A austeridade institucionalizou-se na União Europeia, o que significa o erodir e o degradar das funções sociais dos Estados europeus e o continuar da transferência de rendimentos do trabalho para o capital

A entrada da troika na Grécia após o pedido de “resgate”, em 2010, pelo então Governo liderado por Papandreou, líder do PASOK, e a assinatura do Memorando de Entendimento com a troika desrespeitaram a Constituição grega2, pois esta estipula que qualquer acordo ou convenção internacional que vincule o Estado grego a compromissos com outros Estados ou organizações internacionais deve ser votado no parlamento grego e aprovado por uma maioria de três quintos (180 deputados). Caso contrário estaria a violar os artigos 28º e 36º da Constituição grega, o que veio efetivamente a acontecer.
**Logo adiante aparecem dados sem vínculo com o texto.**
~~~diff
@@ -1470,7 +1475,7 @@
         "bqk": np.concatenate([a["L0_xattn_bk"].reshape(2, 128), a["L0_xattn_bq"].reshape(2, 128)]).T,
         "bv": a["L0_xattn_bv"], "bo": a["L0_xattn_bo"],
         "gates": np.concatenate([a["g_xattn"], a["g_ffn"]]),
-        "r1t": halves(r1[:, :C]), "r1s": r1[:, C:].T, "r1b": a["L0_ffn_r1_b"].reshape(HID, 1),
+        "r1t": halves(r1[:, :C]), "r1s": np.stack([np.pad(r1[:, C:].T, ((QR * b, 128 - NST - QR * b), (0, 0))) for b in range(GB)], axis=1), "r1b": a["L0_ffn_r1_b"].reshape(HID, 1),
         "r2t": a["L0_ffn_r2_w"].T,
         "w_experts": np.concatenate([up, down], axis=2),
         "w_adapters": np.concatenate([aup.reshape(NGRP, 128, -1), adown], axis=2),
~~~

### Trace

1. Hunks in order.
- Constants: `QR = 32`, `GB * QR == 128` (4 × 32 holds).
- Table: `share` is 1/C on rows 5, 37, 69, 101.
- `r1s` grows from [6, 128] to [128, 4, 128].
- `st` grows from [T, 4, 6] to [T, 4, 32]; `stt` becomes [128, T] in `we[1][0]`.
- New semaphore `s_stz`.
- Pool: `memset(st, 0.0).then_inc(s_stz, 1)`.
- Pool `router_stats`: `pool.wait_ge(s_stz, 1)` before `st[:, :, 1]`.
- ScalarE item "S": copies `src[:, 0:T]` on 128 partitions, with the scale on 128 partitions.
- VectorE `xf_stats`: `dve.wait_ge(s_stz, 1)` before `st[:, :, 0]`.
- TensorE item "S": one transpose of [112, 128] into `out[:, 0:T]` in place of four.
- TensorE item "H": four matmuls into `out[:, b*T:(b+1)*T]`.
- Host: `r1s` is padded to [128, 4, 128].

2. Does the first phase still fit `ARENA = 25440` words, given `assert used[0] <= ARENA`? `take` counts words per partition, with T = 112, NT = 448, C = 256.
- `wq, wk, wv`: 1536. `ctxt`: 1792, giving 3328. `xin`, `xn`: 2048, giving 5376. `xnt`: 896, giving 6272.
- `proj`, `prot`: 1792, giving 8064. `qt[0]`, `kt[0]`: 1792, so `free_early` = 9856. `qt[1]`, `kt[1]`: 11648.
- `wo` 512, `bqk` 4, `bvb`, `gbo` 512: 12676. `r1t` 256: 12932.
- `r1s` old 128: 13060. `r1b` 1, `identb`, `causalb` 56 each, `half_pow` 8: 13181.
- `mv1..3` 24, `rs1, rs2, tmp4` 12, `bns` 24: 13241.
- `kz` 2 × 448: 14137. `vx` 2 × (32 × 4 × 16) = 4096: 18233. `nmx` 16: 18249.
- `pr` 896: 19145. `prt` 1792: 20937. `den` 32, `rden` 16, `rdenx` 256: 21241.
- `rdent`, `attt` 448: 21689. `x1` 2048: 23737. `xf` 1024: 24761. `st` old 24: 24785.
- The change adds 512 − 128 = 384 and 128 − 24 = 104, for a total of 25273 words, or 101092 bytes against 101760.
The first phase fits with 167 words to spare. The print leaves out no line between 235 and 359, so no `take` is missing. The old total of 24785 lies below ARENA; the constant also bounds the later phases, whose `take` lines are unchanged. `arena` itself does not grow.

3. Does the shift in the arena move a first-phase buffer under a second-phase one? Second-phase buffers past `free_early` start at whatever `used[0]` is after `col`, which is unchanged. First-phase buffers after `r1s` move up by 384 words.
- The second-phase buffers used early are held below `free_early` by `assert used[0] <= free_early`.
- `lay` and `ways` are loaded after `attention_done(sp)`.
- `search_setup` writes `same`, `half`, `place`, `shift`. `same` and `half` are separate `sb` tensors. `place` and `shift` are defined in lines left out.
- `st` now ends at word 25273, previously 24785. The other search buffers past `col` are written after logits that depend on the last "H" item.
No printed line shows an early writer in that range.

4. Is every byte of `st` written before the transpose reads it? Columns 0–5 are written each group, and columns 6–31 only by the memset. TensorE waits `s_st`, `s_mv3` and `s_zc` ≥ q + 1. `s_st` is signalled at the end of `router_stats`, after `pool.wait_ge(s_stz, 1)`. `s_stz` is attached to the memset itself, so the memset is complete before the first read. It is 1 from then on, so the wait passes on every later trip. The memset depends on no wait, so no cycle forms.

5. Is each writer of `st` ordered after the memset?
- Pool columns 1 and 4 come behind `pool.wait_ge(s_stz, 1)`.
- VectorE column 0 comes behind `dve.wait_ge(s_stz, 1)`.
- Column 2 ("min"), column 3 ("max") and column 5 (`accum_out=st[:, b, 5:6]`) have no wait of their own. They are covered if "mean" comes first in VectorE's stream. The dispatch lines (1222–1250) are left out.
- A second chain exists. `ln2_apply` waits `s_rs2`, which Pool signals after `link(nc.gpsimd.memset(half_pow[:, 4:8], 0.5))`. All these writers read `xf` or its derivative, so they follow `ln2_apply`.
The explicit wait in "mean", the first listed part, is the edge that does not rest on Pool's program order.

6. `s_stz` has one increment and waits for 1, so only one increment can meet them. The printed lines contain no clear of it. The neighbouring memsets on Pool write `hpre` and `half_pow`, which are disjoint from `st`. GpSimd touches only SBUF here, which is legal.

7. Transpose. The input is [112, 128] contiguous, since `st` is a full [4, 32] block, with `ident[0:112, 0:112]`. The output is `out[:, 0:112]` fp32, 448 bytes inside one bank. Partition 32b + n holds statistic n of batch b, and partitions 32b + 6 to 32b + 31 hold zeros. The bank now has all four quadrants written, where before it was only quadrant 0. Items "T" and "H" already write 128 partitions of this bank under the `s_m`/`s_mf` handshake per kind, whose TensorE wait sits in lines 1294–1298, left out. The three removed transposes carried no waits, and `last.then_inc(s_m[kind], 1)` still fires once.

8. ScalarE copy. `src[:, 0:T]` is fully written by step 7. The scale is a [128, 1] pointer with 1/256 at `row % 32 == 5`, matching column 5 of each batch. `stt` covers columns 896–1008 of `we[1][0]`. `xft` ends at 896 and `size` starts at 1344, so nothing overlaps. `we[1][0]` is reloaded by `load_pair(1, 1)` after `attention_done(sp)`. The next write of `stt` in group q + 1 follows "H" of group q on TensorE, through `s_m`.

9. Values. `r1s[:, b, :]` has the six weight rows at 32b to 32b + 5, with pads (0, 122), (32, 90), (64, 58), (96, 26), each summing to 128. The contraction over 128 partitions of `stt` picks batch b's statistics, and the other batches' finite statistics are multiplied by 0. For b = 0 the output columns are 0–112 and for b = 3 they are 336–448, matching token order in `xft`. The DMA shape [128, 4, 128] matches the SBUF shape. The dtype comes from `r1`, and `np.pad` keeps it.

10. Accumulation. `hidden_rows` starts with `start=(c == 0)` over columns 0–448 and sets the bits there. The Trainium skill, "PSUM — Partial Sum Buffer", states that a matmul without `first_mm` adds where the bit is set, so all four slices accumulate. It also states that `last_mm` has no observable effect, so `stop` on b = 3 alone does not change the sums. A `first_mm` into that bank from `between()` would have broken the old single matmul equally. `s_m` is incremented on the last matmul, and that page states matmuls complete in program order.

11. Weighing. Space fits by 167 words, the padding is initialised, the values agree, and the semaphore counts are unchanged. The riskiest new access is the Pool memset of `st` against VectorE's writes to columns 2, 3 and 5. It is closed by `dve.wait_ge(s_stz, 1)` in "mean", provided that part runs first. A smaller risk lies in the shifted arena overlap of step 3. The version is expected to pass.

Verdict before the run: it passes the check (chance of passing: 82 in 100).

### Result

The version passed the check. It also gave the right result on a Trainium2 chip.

O artigo 28º estipula que qualquer acordo ou convenção internacional deverá ser ratificado por uma maioria de três quintos do parlamento grego, enquanto o artigo 36º estabelece que qualquer transferência de poder do Estado grego para outras instituições, como a União Europeia ou o FMI, devem também ser alvo de aprovação pelo mesmo. No entanto, tal não impediu que o Memorando vigorasse e fosse aplicado à revelia da Constituição.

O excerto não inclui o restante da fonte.